Exercise brief: What is needed is a copy of each line in the listing below that contains "makes".

Provided data:
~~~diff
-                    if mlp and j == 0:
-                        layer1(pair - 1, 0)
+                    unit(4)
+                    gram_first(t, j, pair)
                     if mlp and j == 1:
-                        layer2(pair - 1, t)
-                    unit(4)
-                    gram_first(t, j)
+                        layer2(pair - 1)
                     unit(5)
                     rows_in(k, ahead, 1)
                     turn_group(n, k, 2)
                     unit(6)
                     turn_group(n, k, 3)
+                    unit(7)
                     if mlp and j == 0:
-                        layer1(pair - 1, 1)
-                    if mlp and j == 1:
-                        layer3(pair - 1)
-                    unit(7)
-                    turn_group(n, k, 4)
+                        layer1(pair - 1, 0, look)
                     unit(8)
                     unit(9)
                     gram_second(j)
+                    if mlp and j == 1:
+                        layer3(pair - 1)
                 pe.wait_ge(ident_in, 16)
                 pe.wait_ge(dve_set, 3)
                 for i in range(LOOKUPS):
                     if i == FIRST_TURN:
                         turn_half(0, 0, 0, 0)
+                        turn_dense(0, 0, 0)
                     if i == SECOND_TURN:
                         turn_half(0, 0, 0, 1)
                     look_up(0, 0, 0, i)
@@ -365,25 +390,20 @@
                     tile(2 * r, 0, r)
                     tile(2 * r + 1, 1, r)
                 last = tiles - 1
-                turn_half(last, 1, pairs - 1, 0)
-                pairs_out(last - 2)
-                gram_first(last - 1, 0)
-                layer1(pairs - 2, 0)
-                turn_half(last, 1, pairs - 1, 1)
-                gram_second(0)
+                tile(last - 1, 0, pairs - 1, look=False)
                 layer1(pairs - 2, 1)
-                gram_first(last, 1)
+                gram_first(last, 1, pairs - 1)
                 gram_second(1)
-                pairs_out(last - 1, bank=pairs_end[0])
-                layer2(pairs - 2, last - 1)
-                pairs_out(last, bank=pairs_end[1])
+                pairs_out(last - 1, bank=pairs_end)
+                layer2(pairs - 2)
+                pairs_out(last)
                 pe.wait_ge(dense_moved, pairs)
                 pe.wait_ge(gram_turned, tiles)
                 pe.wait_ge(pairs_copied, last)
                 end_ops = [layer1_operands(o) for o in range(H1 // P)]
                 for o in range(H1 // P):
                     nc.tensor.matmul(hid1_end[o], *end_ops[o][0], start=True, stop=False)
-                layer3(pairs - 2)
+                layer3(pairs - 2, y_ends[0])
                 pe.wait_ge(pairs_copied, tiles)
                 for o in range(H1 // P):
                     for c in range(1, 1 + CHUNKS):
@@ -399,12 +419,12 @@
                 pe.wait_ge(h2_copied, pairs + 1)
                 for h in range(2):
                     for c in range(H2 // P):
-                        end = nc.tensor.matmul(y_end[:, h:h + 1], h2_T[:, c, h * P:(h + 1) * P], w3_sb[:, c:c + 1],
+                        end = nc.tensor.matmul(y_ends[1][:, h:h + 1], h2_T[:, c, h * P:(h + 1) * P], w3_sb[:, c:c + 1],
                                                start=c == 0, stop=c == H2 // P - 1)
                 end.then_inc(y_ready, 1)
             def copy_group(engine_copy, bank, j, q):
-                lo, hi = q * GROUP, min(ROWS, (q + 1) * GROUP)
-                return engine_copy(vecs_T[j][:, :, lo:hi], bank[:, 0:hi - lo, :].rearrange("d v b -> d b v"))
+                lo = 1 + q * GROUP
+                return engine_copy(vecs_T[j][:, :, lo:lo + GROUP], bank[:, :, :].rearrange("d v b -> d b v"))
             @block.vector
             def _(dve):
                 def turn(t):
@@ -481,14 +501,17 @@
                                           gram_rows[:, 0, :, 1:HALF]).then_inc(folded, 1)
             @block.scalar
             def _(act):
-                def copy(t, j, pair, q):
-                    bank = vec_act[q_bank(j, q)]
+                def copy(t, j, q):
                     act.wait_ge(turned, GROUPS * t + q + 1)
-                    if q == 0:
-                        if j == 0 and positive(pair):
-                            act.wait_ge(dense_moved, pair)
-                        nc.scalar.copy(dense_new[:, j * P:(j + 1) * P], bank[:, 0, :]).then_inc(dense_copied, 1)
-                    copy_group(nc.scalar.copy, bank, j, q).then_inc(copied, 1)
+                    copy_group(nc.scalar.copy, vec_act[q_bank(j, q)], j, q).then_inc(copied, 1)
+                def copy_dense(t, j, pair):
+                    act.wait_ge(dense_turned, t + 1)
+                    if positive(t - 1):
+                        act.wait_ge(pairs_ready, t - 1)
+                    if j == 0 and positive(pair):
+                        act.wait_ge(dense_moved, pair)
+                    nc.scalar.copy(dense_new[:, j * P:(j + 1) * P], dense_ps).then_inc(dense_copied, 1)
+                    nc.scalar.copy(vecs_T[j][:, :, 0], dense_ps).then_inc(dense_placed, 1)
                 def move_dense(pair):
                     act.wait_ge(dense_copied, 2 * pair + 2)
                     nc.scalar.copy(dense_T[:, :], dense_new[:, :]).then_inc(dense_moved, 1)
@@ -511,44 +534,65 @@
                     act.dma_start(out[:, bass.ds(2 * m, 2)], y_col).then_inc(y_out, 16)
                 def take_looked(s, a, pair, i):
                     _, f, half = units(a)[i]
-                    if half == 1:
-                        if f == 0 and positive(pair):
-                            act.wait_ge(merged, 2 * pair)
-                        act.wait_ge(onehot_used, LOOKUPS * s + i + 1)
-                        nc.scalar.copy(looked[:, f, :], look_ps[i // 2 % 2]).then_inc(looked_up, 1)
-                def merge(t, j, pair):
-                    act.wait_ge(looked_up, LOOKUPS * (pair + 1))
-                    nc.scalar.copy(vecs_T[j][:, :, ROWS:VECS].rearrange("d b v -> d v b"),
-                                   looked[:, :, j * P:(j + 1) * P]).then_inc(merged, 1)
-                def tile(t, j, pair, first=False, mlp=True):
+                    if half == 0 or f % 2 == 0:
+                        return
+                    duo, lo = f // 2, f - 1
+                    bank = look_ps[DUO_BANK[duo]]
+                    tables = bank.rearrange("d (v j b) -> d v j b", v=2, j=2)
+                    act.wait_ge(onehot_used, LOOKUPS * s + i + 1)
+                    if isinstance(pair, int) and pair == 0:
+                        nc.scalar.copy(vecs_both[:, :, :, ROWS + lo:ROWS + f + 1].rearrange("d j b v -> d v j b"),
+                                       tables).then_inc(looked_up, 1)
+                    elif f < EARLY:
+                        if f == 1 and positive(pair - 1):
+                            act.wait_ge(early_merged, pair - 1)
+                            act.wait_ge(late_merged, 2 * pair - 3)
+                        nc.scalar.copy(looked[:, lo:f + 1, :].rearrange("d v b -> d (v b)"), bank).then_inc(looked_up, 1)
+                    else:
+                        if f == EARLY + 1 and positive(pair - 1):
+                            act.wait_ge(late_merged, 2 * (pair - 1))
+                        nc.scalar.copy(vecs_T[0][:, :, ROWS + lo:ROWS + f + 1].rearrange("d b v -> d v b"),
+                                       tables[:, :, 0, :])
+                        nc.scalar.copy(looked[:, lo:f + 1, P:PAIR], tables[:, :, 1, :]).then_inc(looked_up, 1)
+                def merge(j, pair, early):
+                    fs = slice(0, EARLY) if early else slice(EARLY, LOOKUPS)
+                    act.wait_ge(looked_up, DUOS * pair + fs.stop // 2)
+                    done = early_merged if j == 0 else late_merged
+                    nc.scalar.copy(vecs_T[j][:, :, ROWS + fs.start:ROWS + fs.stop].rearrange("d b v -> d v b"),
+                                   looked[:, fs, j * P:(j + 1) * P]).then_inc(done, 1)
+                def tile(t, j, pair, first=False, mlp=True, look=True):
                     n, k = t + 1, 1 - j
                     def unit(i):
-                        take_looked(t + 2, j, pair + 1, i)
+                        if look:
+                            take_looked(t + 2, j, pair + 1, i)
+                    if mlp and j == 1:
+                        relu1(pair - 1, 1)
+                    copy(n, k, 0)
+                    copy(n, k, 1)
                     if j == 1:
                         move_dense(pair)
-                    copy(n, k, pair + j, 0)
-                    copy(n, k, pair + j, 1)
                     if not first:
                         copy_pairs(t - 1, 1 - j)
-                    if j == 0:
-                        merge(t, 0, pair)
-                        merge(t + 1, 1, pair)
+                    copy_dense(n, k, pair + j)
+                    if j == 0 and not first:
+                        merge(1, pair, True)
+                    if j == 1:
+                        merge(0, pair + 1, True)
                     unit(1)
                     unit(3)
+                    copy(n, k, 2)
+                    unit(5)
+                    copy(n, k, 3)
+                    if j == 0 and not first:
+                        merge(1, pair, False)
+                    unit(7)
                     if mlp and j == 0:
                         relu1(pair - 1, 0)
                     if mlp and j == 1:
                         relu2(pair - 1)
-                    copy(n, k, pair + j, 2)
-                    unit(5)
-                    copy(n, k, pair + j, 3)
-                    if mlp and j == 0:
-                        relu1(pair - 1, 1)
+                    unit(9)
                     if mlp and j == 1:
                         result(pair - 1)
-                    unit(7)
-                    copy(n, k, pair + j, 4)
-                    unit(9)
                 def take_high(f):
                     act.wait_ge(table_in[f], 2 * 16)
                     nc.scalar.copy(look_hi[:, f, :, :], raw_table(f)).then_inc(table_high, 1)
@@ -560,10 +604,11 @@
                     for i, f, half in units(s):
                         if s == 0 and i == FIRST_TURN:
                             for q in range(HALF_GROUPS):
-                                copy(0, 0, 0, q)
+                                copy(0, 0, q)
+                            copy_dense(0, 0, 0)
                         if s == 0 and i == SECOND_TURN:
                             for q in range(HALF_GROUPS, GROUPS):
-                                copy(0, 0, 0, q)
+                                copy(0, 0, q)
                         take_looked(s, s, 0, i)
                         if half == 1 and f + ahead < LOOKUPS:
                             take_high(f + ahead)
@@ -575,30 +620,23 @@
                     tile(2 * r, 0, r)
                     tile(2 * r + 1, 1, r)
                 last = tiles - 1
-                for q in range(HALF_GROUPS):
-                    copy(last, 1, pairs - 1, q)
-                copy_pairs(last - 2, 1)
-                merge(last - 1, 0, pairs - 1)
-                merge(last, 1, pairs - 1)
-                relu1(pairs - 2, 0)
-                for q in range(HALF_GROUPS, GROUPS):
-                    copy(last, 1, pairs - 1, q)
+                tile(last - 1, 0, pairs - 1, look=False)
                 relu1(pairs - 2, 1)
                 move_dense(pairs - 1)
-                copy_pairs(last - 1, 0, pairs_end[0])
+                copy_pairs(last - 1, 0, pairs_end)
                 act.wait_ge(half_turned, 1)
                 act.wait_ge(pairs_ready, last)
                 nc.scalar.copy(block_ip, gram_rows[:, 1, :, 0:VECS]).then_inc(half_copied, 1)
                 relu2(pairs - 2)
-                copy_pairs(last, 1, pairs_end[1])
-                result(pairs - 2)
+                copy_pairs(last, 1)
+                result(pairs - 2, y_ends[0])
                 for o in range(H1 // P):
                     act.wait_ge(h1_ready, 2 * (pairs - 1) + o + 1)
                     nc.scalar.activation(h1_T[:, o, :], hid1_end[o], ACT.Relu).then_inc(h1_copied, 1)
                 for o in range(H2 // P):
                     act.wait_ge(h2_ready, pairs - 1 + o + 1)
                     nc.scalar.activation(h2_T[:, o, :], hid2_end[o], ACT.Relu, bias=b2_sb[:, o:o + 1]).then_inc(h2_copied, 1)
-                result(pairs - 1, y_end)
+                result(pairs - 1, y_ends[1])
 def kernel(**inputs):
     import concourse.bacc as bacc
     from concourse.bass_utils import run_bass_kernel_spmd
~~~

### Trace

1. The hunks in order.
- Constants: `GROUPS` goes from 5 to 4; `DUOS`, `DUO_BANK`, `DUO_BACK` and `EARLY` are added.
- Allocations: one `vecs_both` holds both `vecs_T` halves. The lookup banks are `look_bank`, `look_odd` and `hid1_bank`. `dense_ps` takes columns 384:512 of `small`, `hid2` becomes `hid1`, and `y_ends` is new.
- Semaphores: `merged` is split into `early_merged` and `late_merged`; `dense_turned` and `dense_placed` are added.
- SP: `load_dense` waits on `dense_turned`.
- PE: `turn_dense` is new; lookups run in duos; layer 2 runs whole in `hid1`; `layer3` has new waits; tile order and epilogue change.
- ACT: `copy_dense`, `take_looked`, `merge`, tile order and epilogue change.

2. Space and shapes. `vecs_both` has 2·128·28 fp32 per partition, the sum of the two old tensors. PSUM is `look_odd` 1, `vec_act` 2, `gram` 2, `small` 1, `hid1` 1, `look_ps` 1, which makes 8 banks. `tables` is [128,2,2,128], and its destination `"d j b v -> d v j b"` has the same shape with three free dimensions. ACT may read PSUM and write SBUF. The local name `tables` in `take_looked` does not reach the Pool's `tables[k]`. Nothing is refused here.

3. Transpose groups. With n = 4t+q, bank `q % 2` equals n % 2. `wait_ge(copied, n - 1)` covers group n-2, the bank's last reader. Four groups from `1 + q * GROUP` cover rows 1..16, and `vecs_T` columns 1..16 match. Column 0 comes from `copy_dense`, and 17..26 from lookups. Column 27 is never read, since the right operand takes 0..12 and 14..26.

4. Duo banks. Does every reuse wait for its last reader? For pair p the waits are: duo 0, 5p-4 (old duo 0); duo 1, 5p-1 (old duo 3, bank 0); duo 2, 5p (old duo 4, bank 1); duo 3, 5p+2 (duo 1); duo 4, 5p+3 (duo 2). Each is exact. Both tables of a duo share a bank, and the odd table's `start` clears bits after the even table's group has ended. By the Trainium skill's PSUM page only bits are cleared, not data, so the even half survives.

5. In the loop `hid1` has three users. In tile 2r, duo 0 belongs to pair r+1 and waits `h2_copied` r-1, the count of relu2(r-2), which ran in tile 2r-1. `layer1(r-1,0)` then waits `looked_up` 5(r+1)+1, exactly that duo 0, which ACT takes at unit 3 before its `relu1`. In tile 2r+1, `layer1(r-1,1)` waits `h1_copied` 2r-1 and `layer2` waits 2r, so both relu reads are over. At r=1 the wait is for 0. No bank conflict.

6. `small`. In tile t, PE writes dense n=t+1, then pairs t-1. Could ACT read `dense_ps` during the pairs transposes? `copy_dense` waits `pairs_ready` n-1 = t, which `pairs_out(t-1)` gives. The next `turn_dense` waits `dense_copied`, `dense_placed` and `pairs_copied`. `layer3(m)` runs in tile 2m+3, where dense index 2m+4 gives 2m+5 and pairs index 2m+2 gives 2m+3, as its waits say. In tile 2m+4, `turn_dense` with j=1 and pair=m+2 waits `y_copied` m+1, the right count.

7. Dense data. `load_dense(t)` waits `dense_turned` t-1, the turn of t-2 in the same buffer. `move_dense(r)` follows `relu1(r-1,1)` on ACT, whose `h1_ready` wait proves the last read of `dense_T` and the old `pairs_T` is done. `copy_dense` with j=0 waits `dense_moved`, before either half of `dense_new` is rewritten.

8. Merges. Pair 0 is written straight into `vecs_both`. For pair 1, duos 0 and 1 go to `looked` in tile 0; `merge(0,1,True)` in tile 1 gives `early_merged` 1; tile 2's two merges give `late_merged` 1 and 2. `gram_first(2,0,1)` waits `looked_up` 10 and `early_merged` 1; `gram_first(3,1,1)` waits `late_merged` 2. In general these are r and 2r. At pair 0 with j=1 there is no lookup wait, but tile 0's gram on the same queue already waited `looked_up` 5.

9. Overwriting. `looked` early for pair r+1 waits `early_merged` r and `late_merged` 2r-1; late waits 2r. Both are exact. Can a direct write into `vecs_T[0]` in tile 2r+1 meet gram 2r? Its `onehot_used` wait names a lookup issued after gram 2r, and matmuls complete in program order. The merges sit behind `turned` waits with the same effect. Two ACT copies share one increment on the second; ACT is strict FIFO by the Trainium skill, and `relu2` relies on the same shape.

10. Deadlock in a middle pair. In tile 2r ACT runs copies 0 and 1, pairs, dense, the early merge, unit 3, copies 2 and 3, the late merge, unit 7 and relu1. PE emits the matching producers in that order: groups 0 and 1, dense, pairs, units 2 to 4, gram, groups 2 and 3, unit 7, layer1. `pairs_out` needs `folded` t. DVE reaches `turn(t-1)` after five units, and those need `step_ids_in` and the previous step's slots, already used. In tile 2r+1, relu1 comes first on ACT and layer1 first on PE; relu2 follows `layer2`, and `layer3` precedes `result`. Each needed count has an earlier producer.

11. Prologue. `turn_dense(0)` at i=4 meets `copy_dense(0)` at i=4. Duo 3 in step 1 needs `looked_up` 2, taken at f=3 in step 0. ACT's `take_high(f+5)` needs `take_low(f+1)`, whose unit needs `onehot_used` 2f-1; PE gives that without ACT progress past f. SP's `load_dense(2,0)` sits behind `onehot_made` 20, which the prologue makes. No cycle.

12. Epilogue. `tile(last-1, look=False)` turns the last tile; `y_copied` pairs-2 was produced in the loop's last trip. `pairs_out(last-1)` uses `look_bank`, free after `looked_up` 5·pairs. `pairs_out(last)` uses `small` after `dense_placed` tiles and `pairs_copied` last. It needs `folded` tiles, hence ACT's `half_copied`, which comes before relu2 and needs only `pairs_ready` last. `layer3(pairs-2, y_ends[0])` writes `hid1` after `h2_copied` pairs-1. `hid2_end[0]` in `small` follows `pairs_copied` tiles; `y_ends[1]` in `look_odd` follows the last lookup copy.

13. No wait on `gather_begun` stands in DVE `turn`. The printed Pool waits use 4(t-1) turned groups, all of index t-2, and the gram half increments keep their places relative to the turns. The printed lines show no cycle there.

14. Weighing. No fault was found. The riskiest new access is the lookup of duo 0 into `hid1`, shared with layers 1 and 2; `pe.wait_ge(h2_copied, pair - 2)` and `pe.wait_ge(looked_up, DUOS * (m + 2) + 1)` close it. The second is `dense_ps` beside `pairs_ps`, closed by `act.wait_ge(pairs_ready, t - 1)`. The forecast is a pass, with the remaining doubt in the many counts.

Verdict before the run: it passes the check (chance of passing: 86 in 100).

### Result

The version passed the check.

Response for this exercise:
2. Space and shapes. `vecs_both` has 2·128·28 fp32 per partition, the sum of the two old tensors. PSUM is `look_odd` 1, `vec_act` 2, `gram` 2, `small` 1, `hid1` 1, `look_ps` 1, which makes 8 banks. `tables` is [128,2,2,128], and its destination `"d j b v -> d v j b"` has the same shape with three free dimensions. ACT may read PSUM and write SBUF. The local name `tables` in `take_looked` does not reach the Pool's `tables[k]`. Nothing is refused here.
11. Prologue. `turn_dense(0)` at i=4 meets `copy_dense(0)` at i=4. Duo 3 in step 1 needs `looked_up` 2, taken at f=3 in step 0. ACT's `take_high(f+5)` needs `take_low(f+1)`, whose unit needs `onehot_used` 2f-1; PE gives that without ACT progress past f. SP's `load_dense(2,0)` sits behind `onehot_made` 20, which the prologue makes. No cycle.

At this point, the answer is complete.